Search the records below for the word "last", then return every line where it appears.

(Collected data)
_____

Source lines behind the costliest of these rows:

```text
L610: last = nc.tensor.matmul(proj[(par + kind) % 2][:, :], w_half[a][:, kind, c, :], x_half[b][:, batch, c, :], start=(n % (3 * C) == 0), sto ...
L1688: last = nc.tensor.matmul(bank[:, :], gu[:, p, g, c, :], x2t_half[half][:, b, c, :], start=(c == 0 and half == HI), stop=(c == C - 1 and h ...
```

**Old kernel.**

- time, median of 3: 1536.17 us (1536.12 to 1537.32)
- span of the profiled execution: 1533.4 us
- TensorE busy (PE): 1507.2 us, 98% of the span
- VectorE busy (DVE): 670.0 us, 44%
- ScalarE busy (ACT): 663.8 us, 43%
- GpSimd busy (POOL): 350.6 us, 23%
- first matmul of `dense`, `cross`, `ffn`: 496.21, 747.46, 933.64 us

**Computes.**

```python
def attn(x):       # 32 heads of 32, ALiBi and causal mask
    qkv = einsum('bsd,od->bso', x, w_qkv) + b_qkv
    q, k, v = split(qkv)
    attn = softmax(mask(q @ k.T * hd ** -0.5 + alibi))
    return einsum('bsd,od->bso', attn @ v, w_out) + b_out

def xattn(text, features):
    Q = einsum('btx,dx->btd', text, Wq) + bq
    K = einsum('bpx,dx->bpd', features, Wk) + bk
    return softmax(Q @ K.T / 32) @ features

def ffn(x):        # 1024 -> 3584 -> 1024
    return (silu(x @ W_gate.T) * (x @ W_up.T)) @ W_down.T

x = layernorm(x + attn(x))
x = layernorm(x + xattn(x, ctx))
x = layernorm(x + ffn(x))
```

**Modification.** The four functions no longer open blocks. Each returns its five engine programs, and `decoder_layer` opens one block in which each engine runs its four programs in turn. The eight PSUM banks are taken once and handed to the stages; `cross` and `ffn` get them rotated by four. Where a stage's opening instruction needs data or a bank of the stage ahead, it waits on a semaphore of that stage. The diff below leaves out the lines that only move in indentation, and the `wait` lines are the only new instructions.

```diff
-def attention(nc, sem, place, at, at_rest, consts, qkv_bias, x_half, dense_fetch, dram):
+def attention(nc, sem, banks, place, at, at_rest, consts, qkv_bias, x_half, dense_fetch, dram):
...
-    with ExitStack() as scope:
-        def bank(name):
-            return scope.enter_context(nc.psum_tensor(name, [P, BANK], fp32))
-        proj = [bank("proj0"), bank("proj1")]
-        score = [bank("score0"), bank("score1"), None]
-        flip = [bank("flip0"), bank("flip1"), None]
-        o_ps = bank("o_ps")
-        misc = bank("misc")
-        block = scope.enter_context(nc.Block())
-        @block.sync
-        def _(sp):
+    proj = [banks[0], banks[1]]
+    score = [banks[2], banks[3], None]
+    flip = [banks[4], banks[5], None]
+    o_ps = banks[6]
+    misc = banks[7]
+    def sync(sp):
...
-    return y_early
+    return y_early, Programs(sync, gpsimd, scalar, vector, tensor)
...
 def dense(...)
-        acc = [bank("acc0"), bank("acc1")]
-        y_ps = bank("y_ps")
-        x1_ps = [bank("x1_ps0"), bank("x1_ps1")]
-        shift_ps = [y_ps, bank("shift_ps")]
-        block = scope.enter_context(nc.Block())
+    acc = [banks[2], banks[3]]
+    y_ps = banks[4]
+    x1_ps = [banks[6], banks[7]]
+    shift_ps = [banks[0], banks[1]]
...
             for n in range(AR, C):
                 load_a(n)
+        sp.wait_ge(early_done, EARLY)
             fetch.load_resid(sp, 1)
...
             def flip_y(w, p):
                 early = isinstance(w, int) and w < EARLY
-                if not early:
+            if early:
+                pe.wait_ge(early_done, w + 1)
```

_____

Reply to the task:
L610: last = nc.tensor.matmul(proj[(par + kind) % 2][:, :], w_half[a][:, kind, c, :], x_half[b][:, batch, c, :], start=(n % (3 * C) == 0), sto ...
L1688: last = nc.tensor.matmul(bank[:, :], gu[:, p, g, c, :], x2t_half[half][:, b, c, :], start=(c == 0 and half == HI), stop=(c == C - 1 and h ...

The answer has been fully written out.